Adams Family Correspondence, volume 5

Introduction

Guide to Editorial Apparatus

lxv Acknowledgments Acknowledgments
Acknowledgments

First among the many people to whom we owe a debt of gratitude for contributing to these volumes is the project's former editor in chief Robert J. Taylor. In 1982–1983, his last year at the Adams Papers, he made the preliminary selection and annotation of the great majority of the letters that appear in Volume 5. His initial research and his mastery of Massachusetts history in the 1780s have provided a firm foundation for the work that we have done to bring this volume to completion.

The two institutions that brought the Adams Papers into being continue to offer the most valuable support to the current editors. The Massachusetts Historical Society, under the direction of Louis Leonard Tucker, has provided this enterprise with a home, cared for the bulk of its documentary materials, and made available its valuable research services. Of particular help in the preparation of these volumes have been the Society's librarian, Peter Drummey, his colleagues Aimée Bligh and Mary E. Cogswell, Edward W. Hanson and Helen R. Kessler of the Society's publications staff, and the Society's curator of photographs, Chris Steele. The Society's director emeritus, Stephen T. Riley, has performed a decade of dedicated service as a trustee of the Founding Fathers Papers, Inc., the major fund-raising body for this and several other projects. Harvard University Press continues to produce our volumes with care and dedication. We would like to thank production manager John Walsh for his continued efforts in maintaining the high printing standards of our volumes and for his assistance in working with our typesetter, Kevin Krugh of Technologies 'N Typography, who skillfully generated the volumes on computer. We also appreciate the work of Bruce Lehnert of Linotype-Hell, who created special fonts for the Adams Papers. We owe particular thanks to our editor at the Press, Ann Louise Coffin McLaughlin, who, in over thirty years of the most vigilant labor, has guided all thirty-four Adams Papers volumes into print.

The financial support of the National Historical Publications and Records Commission since 1975 is formally acknowledged on the lxvicopyright page of this volume, but we wish to thank the Commission staff, whose members continue to perform many important services for us, and for several dozen other projects as well, all with remarkable economy and skill.

We have received vital aid in locating or verifying manuscripts and archival information from the staffs of several institutions. The Adams National Historic Site in Quincy and its superintendent, Marianne Peak, have been consistently supportive, carrying on the fine work of one of the Adams Papers' oldest friends, the late superintendent Wilhelmina S. Harris, who died in May 1991 at age ninety-five, as the editing of these volumes was nearing completion. At Harvard University's Houghton Library, Hugh Amory and his staff, particularly Jennie Rathbun, have been most helpful. At Harvard's Fogg Art Museum, Louise Todd Ambler, curator of the University's Portrait Collection, has given us valuable assistance. The staff at the American Antiquarian Society, especially Sidney Berger (now Head, Special Collections, University of California, Riverside) has been most helpful, as have the staffs at the Boston Athenaeum, the Rare Book Room of the Boston Public Library, the Frick Art Reference Library, and the National Portrait Gallery.

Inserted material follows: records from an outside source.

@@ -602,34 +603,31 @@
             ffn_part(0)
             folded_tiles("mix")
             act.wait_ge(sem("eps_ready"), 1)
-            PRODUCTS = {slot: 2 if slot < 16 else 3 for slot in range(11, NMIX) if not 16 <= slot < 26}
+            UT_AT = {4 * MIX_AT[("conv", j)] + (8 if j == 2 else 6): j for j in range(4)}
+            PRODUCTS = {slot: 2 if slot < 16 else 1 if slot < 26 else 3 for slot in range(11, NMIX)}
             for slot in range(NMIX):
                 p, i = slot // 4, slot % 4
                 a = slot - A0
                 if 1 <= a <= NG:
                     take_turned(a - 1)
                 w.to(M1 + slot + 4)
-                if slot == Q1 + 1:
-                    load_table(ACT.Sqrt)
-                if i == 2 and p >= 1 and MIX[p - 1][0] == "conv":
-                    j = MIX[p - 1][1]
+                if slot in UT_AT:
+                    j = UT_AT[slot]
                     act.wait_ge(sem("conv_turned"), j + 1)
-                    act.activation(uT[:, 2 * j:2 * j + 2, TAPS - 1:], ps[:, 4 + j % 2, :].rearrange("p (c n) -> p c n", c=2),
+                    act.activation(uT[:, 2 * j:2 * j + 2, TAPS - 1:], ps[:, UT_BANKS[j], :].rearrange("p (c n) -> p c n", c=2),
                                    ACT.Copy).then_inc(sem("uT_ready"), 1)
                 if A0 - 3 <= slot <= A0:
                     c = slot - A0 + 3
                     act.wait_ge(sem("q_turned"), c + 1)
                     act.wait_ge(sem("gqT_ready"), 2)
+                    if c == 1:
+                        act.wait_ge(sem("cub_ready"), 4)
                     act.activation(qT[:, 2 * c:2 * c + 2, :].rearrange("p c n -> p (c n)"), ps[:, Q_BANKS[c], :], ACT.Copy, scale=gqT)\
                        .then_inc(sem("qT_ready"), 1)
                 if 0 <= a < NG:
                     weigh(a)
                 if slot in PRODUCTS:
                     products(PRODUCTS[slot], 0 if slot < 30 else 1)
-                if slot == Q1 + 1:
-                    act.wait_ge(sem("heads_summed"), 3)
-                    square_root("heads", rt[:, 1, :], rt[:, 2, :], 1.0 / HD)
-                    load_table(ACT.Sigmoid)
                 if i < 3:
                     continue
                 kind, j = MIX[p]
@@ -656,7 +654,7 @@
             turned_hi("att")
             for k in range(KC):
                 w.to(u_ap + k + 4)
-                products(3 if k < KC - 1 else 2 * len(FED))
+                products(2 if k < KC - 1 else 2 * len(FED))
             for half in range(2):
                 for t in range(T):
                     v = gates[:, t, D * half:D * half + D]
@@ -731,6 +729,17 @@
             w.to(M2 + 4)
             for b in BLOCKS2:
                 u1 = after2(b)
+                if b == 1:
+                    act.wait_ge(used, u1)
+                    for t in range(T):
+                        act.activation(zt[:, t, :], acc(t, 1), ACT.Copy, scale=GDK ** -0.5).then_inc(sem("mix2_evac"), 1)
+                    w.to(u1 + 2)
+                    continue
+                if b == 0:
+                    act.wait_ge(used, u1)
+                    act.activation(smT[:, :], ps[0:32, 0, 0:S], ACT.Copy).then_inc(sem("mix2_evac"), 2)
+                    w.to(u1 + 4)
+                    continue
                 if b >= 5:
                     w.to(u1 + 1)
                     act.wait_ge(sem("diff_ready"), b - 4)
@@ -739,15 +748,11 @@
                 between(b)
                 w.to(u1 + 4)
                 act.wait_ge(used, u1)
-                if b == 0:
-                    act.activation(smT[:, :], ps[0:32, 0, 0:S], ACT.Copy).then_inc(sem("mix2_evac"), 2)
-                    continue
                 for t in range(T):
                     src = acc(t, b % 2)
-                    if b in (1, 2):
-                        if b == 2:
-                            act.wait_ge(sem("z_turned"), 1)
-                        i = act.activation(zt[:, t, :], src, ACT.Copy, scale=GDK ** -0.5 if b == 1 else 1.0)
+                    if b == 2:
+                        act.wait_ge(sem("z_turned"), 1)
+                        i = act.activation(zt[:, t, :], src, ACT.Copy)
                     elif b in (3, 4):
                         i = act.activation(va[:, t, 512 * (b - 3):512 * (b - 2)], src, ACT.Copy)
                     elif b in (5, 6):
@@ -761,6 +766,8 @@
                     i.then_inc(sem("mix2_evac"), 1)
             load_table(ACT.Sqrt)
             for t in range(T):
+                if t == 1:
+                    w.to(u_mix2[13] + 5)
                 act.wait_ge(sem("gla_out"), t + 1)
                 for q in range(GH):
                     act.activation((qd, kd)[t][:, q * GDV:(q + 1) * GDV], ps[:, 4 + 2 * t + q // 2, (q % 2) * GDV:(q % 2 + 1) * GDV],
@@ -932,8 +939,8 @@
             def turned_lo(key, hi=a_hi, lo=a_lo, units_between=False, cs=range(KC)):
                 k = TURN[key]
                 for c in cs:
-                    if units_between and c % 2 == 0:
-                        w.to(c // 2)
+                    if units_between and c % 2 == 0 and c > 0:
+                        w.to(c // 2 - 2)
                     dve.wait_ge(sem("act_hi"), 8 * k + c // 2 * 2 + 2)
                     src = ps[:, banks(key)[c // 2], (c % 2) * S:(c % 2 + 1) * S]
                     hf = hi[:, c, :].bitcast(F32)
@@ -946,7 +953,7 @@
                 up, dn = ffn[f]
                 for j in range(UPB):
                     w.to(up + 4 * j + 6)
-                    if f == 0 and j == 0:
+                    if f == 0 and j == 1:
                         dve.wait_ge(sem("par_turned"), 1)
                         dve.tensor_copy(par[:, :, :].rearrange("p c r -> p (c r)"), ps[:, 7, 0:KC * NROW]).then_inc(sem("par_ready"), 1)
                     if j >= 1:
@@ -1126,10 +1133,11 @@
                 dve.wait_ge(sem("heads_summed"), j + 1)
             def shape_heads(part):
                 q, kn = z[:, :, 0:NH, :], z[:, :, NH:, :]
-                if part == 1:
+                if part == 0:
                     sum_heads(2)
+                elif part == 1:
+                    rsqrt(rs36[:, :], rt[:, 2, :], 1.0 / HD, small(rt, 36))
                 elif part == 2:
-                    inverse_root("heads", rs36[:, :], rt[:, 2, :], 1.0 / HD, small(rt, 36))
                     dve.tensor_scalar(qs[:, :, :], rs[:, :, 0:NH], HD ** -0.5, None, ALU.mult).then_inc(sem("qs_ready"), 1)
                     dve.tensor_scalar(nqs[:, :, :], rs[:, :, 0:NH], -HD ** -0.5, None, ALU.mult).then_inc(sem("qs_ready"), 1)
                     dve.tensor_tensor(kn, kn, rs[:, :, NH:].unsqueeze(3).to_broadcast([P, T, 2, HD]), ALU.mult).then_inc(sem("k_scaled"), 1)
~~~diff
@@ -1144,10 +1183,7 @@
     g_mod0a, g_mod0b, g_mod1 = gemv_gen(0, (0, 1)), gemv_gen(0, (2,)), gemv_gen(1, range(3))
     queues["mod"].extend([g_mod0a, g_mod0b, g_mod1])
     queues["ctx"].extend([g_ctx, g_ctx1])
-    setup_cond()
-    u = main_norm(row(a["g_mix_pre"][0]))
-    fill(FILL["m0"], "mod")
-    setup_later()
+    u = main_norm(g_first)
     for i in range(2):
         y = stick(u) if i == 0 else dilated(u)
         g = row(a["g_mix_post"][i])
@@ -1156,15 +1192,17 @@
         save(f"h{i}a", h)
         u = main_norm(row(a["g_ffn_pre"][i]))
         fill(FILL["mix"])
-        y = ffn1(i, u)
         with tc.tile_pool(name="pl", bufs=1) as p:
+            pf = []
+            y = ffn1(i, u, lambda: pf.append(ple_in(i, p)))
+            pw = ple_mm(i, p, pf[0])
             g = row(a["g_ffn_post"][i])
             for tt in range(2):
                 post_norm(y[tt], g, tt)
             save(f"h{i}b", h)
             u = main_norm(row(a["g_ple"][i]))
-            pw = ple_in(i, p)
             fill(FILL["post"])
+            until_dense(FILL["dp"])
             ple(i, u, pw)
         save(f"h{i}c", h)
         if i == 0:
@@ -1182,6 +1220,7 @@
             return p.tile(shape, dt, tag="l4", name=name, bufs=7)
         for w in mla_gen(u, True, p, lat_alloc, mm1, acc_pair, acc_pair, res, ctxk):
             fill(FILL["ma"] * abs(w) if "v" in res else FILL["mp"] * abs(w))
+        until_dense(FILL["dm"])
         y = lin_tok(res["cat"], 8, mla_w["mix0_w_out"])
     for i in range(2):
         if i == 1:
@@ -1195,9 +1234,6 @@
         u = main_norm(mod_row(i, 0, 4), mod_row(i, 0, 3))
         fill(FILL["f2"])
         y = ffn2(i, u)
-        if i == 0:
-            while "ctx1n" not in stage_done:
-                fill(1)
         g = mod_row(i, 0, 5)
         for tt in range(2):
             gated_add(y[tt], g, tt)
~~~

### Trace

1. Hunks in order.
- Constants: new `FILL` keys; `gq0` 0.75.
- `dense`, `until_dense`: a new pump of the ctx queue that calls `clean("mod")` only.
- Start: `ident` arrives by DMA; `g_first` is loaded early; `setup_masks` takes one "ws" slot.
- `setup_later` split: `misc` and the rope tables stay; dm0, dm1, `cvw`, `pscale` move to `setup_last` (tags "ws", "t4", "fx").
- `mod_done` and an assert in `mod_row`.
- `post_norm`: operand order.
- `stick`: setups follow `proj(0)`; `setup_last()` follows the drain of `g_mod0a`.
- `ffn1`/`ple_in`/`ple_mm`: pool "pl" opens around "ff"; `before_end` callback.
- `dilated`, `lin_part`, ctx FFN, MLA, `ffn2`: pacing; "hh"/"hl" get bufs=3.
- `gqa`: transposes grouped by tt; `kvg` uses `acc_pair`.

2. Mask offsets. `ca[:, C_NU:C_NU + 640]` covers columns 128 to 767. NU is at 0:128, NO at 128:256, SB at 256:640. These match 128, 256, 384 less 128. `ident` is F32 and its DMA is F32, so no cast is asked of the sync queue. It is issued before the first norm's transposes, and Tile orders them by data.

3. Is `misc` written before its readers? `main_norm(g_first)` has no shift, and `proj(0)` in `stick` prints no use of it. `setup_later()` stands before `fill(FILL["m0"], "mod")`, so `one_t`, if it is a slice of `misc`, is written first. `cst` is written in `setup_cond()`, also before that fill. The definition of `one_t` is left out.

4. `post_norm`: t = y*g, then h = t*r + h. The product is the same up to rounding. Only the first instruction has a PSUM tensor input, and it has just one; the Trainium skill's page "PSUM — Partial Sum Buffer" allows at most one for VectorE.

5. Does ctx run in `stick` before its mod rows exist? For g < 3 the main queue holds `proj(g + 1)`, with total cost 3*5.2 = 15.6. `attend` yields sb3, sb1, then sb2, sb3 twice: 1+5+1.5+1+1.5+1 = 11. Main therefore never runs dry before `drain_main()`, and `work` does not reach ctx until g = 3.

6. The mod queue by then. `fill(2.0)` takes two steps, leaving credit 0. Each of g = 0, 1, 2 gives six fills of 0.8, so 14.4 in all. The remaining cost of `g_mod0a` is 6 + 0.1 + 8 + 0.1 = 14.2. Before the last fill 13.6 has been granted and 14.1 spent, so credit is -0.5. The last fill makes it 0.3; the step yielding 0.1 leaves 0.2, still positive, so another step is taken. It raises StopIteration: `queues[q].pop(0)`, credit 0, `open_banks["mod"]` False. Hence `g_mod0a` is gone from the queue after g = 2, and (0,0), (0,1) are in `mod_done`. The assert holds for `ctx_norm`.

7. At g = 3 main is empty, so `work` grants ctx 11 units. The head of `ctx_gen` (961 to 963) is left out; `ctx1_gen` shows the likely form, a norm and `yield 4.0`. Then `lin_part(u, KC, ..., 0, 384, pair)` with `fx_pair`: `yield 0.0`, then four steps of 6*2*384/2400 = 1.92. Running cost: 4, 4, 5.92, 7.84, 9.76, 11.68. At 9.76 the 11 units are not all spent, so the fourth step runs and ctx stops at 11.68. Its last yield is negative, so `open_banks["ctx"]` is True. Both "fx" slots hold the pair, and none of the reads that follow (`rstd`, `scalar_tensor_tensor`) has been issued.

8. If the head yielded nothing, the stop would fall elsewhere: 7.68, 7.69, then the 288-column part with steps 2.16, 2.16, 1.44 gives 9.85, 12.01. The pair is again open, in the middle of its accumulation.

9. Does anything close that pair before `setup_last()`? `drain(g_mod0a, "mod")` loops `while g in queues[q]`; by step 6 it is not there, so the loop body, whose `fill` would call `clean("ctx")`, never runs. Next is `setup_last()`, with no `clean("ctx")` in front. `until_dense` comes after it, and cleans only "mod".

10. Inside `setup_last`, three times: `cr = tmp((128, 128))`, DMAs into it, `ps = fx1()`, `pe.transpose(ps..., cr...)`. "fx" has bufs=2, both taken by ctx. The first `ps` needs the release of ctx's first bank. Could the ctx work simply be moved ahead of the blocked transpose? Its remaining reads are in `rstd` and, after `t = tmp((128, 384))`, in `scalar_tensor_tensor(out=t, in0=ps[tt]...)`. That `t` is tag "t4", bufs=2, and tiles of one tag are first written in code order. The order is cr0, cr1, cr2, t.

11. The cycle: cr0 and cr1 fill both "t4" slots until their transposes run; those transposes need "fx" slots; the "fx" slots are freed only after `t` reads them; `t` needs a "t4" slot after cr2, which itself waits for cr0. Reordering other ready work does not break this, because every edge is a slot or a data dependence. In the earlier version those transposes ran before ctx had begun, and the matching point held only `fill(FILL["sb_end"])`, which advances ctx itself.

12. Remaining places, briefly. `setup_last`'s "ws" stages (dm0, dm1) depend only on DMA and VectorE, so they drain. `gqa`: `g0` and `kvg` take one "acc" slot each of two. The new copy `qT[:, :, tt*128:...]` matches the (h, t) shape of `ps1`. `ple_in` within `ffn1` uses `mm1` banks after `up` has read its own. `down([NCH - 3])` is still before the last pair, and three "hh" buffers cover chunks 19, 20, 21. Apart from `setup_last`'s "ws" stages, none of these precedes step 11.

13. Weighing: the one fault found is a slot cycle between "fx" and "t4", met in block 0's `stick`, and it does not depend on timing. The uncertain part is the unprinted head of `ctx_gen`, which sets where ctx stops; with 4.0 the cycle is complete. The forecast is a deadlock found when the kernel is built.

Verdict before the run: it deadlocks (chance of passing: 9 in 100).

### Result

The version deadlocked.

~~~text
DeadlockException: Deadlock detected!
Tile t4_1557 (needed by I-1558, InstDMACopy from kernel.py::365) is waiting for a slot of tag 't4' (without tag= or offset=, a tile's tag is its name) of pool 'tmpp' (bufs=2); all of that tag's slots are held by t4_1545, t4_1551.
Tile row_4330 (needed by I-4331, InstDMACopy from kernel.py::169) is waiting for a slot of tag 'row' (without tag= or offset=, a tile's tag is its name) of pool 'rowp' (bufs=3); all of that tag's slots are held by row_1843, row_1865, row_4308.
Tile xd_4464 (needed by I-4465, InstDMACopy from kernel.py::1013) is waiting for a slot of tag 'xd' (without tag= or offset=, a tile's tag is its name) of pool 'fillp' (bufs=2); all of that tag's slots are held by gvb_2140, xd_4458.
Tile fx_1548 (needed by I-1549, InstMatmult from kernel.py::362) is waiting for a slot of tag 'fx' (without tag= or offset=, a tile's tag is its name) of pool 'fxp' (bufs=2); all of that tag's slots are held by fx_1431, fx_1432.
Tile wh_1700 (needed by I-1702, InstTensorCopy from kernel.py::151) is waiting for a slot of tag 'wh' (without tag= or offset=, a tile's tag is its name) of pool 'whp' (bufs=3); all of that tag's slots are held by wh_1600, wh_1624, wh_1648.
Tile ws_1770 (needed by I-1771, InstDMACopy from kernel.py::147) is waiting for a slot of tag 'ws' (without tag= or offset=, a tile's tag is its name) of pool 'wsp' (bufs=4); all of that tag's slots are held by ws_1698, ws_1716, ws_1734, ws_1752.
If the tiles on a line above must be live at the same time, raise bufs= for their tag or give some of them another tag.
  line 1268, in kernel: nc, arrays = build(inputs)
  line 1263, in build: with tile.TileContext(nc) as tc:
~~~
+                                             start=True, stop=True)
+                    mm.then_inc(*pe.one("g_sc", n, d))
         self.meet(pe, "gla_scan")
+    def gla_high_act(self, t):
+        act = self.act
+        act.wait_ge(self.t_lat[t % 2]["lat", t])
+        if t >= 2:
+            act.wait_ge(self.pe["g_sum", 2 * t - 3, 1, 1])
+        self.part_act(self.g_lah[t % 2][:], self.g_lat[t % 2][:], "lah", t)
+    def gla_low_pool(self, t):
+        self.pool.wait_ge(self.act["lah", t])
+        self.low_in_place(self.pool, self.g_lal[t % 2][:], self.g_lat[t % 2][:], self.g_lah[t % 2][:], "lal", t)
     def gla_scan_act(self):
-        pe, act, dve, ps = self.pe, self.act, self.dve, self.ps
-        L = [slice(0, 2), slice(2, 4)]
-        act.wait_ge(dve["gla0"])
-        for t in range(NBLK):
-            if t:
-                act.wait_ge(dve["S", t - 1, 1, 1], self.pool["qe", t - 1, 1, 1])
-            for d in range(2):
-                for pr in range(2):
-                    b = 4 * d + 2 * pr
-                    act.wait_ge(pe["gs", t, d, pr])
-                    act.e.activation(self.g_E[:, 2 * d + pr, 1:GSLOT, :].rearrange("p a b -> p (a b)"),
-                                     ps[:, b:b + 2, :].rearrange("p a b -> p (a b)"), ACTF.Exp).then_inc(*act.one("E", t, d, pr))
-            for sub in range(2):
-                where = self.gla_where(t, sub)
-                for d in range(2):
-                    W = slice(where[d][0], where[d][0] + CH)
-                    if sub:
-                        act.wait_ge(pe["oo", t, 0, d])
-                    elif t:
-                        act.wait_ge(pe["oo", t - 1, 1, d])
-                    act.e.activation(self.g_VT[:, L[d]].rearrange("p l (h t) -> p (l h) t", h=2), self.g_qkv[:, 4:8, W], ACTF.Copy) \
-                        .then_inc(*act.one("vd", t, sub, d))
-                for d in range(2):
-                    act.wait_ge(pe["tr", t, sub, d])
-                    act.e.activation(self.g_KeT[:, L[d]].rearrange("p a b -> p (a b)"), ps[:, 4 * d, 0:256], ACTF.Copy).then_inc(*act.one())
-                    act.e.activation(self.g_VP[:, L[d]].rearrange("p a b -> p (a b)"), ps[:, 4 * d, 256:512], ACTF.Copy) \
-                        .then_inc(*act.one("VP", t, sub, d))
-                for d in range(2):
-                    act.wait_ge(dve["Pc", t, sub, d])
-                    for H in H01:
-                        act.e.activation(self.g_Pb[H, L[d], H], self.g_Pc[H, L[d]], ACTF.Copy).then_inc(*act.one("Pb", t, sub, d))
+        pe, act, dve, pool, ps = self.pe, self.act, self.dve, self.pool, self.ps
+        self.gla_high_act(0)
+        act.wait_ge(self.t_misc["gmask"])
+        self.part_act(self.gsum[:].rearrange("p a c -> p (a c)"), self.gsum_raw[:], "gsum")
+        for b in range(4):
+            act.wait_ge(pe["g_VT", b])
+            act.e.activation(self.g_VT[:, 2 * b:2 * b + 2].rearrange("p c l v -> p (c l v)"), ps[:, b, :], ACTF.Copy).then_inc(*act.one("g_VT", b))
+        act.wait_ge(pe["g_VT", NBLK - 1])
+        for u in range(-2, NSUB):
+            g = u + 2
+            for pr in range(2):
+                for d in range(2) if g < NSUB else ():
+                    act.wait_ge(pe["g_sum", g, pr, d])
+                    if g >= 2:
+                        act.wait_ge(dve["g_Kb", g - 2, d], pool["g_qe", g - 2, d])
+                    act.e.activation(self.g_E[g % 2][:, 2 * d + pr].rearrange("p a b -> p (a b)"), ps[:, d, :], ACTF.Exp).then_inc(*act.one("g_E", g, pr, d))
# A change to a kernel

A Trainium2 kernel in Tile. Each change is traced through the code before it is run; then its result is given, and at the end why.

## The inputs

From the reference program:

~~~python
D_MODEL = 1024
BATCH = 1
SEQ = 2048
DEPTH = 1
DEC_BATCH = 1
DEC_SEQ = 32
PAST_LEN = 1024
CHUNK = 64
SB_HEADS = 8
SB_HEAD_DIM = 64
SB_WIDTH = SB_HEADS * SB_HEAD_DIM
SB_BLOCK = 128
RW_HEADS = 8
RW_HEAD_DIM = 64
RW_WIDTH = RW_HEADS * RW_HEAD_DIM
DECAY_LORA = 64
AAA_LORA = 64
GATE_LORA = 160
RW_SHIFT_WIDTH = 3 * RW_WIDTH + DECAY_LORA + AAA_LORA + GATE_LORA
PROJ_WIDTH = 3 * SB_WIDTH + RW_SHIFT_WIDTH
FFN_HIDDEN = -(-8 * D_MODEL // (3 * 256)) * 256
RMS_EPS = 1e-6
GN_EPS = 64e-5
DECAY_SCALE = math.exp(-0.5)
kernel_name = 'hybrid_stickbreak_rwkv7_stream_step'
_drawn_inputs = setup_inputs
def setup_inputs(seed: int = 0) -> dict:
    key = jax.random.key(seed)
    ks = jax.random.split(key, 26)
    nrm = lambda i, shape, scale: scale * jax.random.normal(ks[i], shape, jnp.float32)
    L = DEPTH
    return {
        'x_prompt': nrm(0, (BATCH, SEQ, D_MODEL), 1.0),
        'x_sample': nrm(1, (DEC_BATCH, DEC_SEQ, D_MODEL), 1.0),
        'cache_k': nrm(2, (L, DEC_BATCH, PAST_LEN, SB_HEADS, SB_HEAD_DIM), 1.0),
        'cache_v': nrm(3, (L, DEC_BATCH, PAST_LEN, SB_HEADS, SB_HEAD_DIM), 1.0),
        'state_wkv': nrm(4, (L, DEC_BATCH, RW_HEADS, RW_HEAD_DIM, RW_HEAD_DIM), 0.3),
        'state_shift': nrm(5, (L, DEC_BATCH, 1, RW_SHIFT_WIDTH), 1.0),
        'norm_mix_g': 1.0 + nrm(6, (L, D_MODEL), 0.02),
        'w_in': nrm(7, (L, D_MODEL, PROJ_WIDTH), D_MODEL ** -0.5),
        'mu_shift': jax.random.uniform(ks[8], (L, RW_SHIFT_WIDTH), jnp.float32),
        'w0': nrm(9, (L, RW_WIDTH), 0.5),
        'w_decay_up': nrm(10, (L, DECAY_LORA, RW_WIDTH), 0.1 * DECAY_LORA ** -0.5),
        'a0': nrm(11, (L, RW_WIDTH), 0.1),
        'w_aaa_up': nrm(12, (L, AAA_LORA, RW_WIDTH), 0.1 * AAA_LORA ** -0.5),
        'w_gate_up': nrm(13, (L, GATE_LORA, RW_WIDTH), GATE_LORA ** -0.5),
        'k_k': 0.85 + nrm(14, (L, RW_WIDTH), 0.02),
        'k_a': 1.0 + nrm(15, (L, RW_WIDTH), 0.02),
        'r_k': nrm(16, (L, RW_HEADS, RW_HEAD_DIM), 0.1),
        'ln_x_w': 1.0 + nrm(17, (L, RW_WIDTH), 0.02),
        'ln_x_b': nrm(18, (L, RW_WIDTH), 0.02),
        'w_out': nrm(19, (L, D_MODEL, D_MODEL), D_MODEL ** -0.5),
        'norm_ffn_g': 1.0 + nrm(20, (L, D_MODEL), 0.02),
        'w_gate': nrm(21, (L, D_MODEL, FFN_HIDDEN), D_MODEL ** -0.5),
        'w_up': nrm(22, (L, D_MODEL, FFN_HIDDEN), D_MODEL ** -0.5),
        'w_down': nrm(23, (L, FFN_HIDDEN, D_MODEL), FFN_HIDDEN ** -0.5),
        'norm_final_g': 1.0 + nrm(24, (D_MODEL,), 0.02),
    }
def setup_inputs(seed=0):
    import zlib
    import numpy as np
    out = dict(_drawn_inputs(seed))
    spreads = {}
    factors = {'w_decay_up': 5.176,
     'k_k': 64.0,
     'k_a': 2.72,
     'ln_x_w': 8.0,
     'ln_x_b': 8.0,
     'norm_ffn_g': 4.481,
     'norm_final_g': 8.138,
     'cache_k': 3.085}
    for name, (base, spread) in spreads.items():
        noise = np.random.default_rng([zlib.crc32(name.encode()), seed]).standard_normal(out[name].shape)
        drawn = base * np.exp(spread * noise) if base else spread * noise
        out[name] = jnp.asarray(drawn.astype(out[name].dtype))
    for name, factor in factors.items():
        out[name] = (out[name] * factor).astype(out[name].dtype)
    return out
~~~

Several individuals have helped us with particular research problems: John Catanzariti, editor of the Papers of Thomas Jefferson; Wendell D. Garrett, expert at the American Decorative Arts and Furniture Department, Sotheby's, and editor at large for The Magazine Antiques; Mary-Jo Kline, New York City, former associate editor for the Adams Papers; Claude A. Lopez, consulting editor of the Papers of Benjamin Franklin; A. Bruce MacLeish of the New York State Historical Association; Bernard Nurse, Librarian of the Society of Antiquaries of London; and Jules D. Prown, Paul Mellon Professor of the History of Art at Yale University.

We would like to thank three persons who helped us secure and present our illustrations: Martha A. Greig, chair of the historical activities committee of the National Society of Colonial Dames of America in Rhode Island; Linda J. Pike, formerly a member of the editorial staff of the Lafayette Papers, now managing editor of the Administrative Science Quarterly at Cornell University; and David Bolles, photographer of those items drawn from the Adams Papers and from other Massachusetts Historical Society collections that are reproduced in these volumes.

Finally, we gratefully acknowledge the contribution of two members lxviiof the Adams Papers staff who do not appear on the title page. Sarah Hage, editorial assistant at the Adams Papers from 1986 to 1988, began the verification of the annotation, and entered much of the text onto our computer. Adjunct Editor Marc Friedlaender, who was co-editor of volumes 3 and 4 of the Adams Family Correspondence, read the entire manuscript and gave us the benefit of his vast knowledge of the Adams family.